Collaborations prévues
Outre une inscription dans le laboratoire d’accueil, spécialisé en écologie : unité Evo-Eco-paléo (ex-GEPV) de
l’université Lille 1, la doctorante ou le doctorant sera amené à collaborer étroitement avec des équipes
de sciences humaines (UMR 7206 Eco-anthropologie et ethnobiologie du MNHN ; le laboratoire Territoires,
Villes, Environnement et Société TVES de l’Université de Lille 1),
d’analyse spatiale (Laboratoire Cultures, Arts, Littératures, Histoire, Imaginaires, Sociétés, Territoires,
Environnement CALHISTE de l’Université de Valenciennes et du Hainaut,
de spécialistes d’hydroécologie des cours d’eau (Pôle hydroécologie cours d’eau, Onema-IRSTEA Lyon-UR
MALY),
d’écologie numérique (Laboratoire Génie Civil et geo-Environnement (LGCgE), Université des Sciences et
Technologies de Lille),
avec le bureau d’Etude BIOTOPE (Agence Nord) ou des acteurs opérationnels tels que le Conservatoire
Faunistique Régional du Nord-Pas-de-Calais ou le PNR de l’Avesnois.
Compétences et aptitudes requises
Pour conduire ce travail, la doctorante ou le doctorant devra témoigner d’une bonne connaissance des principes
fondamentaux de l’écologie et d’une ouverture aux sciences humaines. Il serait souhaitable qu’elle ou il puisse :
conduire des enquêtes auprès de différentes parties prenantes engagées dans des expériences passées de
translocation du Castor (compétence de Sciences Humaines)
analyser les facteurs écologiques impliqués dans la distribution du Castor (compétences en écologie)
intégrer les facteurs écologiques et les facteurs sociaux en un modèle unique (compétences en modélisation)
analyser la répartition et les dynamiques spatiales des différents facteurs identifiés (compétences en analyse
spatiale, système d’information géographique)
conduire des ateliers de concertation avec les acteurs locaux (compétence d’animation de collectif).

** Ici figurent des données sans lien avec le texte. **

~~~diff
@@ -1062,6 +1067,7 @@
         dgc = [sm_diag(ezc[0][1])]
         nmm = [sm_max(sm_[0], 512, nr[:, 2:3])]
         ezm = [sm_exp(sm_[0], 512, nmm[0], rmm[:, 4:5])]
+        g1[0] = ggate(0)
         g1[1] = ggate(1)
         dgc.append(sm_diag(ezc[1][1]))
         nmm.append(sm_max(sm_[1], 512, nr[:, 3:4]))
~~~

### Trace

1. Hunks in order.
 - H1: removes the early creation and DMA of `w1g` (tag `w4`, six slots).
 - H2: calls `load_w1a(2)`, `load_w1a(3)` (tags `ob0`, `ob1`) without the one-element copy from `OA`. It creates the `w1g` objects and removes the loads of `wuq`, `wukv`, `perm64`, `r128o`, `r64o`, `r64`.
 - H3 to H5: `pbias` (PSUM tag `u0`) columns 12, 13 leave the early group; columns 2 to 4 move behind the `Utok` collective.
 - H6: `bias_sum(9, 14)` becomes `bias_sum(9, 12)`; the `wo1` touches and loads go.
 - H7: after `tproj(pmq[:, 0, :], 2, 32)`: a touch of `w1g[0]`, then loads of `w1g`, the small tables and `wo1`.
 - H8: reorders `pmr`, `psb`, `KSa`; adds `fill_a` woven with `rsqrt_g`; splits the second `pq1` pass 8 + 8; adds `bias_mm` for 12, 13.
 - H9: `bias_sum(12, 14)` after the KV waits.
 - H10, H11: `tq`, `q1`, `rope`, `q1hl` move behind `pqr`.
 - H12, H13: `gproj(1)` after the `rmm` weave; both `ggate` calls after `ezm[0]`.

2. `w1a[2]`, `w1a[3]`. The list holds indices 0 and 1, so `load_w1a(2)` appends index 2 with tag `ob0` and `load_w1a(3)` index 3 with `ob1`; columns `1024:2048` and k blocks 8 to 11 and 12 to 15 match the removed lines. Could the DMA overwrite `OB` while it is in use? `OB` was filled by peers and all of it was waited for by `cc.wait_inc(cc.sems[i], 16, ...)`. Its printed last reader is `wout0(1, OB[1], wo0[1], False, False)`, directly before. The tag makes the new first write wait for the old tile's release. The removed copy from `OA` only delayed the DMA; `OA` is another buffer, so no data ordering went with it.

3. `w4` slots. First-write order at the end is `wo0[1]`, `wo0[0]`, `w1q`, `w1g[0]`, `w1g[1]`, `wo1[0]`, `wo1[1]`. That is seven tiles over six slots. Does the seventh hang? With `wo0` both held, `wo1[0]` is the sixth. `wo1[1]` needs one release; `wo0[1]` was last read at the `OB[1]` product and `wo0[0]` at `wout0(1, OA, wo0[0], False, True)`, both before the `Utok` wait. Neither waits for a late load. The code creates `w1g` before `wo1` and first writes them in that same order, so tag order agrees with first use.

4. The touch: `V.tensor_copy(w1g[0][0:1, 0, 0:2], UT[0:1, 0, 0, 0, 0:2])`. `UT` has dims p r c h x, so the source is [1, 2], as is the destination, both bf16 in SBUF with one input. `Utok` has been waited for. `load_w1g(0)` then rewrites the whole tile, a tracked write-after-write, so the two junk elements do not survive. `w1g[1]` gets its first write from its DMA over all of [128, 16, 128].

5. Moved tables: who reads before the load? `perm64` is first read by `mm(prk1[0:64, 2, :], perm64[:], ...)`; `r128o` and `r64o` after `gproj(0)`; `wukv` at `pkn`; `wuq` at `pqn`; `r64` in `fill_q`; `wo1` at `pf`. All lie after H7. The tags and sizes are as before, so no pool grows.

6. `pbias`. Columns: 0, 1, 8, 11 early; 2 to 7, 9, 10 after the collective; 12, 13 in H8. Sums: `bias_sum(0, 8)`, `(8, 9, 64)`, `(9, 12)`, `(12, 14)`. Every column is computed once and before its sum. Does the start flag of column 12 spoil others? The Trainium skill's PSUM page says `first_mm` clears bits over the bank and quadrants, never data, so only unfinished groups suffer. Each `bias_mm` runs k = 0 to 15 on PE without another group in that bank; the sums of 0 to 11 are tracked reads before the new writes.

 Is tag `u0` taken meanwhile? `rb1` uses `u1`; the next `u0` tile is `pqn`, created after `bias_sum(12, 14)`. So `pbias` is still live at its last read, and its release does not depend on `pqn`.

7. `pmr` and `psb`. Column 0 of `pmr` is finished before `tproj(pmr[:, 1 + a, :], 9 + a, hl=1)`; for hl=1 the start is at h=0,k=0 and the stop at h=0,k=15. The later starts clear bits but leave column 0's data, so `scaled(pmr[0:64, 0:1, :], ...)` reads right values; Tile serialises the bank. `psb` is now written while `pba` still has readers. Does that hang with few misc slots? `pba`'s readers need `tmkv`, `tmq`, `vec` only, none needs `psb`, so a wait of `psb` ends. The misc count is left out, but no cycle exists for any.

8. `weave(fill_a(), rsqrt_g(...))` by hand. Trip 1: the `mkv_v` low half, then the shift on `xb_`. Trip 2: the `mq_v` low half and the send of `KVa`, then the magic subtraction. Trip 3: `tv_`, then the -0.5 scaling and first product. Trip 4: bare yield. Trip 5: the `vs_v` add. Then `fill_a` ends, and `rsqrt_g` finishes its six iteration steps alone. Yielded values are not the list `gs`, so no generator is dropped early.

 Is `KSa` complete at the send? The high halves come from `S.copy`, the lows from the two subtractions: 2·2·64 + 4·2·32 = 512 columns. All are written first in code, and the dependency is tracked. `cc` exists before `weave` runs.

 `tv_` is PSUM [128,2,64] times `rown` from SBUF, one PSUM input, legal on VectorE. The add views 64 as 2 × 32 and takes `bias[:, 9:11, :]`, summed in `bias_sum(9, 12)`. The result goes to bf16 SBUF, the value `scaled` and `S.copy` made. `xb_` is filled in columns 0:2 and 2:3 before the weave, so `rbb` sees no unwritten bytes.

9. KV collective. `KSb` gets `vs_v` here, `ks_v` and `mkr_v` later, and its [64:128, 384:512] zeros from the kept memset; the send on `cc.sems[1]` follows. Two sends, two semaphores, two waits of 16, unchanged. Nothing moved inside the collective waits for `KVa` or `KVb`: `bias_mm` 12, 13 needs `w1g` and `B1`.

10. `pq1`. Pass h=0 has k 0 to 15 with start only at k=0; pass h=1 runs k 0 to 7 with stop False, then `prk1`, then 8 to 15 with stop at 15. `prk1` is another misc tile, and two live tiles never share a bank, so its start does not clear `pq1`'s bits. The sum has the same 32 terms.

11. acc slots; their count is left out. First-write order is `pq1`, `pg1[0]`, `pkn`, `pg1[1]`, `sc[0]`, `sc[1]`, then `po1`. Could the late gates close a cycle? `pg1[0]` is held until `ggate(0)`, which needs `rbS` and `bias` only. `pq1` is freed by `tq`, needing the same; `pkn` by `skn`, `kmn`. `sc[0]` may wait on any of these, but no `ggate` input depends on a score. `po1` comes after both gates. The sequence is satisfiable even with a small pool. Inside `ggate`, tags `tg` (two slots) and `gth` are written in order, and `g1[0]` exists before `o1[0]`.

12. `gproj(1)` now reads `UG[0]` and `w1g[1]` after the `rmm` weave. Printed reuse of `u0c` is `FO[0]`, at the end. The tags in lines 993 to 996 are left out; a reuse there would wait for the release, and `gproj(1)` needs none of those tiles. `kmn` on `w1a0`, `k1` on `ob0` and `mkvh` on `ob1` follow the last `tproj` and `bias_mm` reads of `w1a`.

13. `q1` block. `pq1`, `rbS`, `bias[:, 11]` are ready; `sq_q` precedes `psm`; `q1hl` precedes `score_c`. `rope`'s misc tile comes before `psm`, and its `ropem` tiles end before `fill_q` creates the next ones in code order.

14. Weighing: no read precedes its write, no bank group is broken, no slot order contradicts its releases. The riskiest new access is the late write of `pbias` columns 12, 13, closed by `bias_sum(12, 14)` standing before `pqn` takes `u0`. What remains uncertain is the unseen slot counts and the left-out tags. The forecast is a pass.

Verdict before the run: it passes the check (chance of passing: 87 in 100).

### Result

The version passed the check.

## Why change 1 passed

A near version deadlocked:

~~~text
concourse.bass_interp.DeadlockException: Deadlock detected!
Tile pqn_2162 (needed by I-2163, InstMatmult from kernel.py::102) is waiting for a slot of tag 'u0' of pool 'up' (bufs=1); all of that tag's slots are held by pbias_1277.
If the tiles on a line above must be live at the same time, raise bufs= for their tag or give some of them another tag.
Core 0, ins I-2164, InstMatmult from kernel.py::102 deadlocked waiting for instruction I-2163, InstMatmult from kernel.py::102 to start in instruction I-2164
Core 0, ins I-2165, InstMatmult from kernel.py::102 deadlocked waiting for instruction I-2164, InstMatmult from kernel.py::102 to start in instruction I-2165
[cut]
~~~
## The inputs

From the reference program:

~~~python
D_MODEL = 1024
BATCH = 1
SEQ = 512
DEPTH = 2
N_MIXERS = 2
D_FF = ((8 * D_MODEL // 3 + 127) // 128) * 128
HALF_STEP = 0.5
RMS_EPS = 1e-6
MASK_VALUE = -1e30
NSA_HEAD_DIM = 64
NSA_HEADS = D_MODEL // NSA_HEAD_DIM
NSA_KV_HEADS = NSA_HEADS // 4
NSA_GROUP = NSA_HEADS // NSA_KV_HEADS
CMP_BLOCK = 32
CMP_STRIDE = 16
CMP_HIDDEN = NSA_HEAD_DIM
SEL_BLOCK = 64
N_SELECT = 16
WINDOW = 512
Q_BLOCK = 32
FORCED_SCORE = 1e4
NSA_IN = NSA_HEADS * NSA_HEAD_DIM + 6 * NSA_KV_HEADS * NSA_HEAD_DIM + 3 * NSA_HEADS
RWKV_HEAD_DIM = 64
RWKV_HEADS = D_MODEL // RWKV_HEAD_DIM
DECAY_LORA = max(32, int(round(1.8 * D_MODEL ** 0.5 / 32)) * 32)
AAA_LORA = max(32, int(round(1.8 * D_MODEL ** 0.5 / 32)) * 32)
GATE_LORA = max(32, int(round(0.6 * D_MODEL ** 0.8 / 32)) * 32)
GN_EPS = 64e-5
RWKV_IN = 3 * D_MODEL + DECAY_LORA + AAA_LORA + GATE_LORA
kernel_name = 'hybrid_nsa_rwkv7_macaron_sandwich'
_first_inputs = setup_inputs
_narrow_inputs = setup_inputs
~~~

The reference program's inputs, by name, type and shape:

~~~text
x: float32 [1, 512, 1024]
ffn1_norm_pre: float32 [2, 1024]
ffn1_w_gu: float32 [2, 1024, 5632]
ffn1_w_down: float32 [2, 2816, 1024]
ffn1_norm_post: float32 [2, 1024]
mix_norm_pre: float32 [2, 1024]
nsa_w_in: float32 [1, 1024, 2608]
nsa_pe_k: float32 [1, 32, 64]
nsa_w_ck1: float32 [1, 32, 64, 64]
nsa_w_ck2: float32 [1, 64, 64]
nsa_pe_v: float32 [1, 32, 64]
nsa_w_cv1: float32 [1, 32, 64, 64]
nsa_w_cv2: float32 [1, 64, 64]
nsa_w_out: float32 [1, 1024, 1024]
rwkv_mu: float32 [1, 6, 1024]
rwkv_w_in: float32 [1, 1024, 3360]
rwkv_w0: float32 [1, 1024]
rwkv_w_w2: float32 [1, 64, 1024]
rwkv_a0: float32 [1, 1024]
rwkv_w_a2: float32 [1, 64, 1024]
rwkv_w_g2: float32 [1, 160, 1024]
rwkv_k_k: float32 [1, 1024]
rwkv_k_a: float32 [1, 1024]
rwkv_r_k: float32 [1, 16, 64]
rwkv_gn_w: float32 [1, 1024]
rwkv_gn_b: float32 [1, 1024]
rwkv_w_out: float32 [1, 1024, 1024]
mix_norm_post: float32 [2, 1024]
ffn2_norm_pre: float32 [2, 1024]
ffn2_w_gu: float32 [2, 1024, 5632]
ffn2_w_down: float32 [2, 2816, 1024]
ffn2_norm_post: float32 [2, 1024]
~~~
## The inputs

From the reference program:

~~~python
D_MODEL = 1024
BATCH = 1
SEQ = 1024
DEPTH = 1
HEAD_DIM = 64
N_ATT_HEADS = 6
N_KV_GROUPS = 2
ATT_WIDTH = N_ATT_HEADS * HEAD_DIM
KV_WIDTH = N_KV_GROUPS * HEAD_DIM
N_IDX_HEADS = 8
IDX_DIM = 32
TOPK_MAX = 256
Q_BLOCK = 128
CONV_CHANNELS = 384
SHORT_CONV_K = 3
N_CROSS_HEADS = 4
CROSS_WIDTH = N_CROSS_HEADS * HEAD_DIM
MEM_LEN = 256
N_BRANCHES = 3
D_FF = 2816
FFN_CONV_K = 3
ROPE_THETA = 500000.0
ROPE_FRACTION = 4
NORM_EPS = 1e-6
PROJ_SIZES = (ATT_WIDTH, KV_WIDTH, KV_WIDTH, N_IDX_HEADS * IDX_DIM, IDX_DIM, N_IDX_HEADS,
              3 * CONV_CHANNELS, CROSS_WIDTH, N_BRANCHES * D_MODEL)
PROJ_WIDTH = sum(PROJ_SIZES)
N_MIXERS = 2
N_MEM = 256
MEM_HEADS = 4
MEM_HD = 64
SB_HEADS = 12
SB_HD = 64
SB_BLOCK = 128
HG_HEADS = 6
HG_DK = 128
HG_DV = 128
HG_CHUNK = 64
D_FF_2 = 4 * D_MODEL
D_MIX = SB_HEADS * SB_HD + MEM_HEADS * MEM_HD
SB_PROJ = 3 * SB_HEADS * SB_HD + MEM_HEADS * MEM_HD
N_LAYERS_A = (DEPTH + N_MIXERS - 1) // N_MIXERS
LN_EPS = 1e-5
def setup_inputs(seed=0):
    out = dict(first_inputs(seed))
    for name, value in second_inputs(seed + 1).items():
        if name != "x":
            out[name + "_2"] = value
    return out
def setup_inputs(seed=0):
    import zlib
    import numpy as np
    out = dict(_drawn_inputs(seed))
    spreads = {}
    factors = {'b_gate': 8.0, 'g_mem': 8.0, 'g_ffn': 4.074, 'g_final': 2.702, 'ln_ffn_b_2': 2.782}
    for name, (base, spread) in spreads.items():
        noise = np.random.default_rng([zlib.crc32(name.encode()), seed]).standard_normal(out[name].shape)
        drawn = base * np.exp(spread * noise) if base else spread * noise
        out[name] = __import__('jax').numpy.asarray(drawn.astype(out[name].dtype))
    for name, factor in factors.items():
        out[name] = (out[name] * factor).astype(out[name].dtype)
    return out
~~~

L’ensemble de ces compétences n’est bien sur pas nécessaires mais la capacité de les acquérir au cours de la thèse
devra être démontrée.
Informations pratiques
Début du contrat : 01/09/2015
Durée du contrat : 3 ans
Laboratoire d’affectation :
UMR 8198 Unité Evo-Eco-Paléo (EEP),
CNRS Université LILLE 1 Sciences et Technologies
59655 Villeneuve d’Ascq Cedex France
Rémunération nette mensuelle : Environ 1350 € avec possibilité à Lille 1, à partir de la deuxième année de thèse, de
faire la demande d’un avenant pédagogique au contrat doctoral (ex-monitorat).
Déroulement et calendrier de la procédure de recrutement
Le dossier de candidature comprendra :
Une argumentation (2 à 3 pages maximum) démontrant l’adéquation du candidat au projet de recherche proposé
(missions et compétences requises). Cette argumentation précisera, entre autre, le socle théorique maitrisé, les
expériences de recherche ou d’animation passées, les méthodologies suivies, les verrous à la réalisation de cette thèse
et les solutions envisagées pour les dépasser.
Un Curriculum Vitae détaillé (plusieurs pages possibles);
Le relevé de notes de Master 1 et celui du 1er semestre de Master 2 ;
Une lettre de recommandation de l’encadrant du mémoire de Master 2 ;
Une lettre de l’encadrant de Master attestant de la soutenance prochaine du/de la candidat(e) (avant le 31 août
2015).
La date limite d’envoi des dossiers de candidatures est fixée au 15 avril 2015 (inclus) à
Yves PIQUOT ;
Richard RAYMOND .
Les candidat(e)s doivent pouvoir se rendre disponible pour un entretien qui sera éventuellement proposé entre le 1
juin et le 30 juin 2015. Les candidat(e)s retenu(e)s après examen des dossiers (et éventuellement audition) seront
tenu(e)s informé(e)s des résultats à partir du 10 juillet 2015.